In month 9, your body enters the final phase of pregnancy, adapting beautifully to support your baby’s arrival—a true testament to your incredible strength.

Take a moment to appreciate your journey and how far you’ve come. Share any concerns with your healthcare provider for guidance, support, and reassurance as you prepare to welcome your little one into the world!
 

FAQs

Is it normal to feel fewer baby movements in the ninth month?

Yes, it’s normal. As space tightens, you may feel fewer kicks but still notice strong nudges, rolls, or shifts. If you don’t feel movement or notice a significant decrease, contact your healthcare provider.

How can I tell the difference between real contractions and Braxton Hicks?

Braxton Hicks contractions are irregular, mild, and stop with position changes. Real labour contractions are regular, stronger, and last longer. If they become consistent and intense, it may be labour.

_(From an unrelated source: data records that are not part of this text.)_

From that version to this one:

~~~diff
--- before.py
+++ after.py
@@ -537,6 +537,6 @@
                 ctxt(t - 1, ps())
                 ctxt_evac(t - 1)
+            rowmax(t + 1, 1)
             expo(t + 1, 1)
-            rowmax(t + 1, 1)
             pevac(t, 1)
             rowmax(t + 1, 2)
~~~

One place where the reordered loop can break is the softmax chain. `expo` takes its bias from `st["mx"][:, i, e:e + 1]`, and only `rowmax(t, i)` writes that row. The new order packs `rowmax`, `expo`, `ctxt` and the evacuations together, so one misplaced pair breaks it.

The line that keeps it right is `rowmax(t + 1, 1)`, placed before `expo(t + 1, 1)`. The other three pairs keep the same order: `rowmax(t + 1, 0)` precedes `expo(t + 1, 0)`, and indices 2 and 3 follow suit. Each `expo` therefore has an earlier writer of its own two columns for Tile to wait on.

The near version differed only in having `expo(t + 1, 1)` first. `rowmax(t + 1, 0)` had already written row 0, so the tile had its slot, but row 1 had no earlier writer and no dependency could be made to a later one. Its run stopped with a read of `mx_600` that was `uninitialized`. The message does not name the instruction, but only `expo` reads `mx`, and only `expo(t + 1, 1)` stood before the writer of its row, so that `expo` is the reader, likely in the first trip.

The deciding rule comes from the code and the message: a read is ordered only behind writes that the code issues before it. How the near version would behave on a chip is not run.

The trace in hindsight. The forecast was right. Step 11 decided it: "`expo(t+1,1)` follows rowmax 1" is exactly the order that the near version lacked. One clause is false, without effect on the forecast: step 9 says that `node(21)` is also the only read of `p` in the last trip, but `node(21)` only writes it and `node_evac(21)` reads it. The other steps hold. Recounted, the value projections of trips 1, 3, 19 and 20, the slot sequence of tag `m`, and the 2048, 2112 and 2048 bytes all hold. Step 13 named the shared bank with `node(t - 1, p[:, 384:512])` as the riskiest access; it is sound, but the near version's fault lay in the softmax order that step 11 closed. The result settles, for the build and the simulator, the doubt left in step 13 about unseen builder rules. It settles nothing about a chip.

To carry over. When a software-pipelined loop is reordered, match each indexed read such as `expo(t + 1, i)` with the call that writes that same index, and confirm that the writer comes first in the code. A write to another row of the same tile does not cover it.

What should I pack in my hospital bag?

Pack comfortable clothes, toiletries, snacks, water, important documents, baby essentials (diapers, onesies, car seat), and a phone charger for convenience.

Is it safe to exercise in the ninth month of pregnancy?

Yes, gentle exercises like walking, swimming, and prenatal yoga are safe and helpful. Always check with your healthcare provider before starting new exercises.

What foods should I avoid in the ninth month?

Avoid high-mercury fish (e.g., swordfish), undercooked meats, unpasteurized dairy, and excess caffeine. Focus on a balanced diet with protein, calcium, iron, and healthy fats.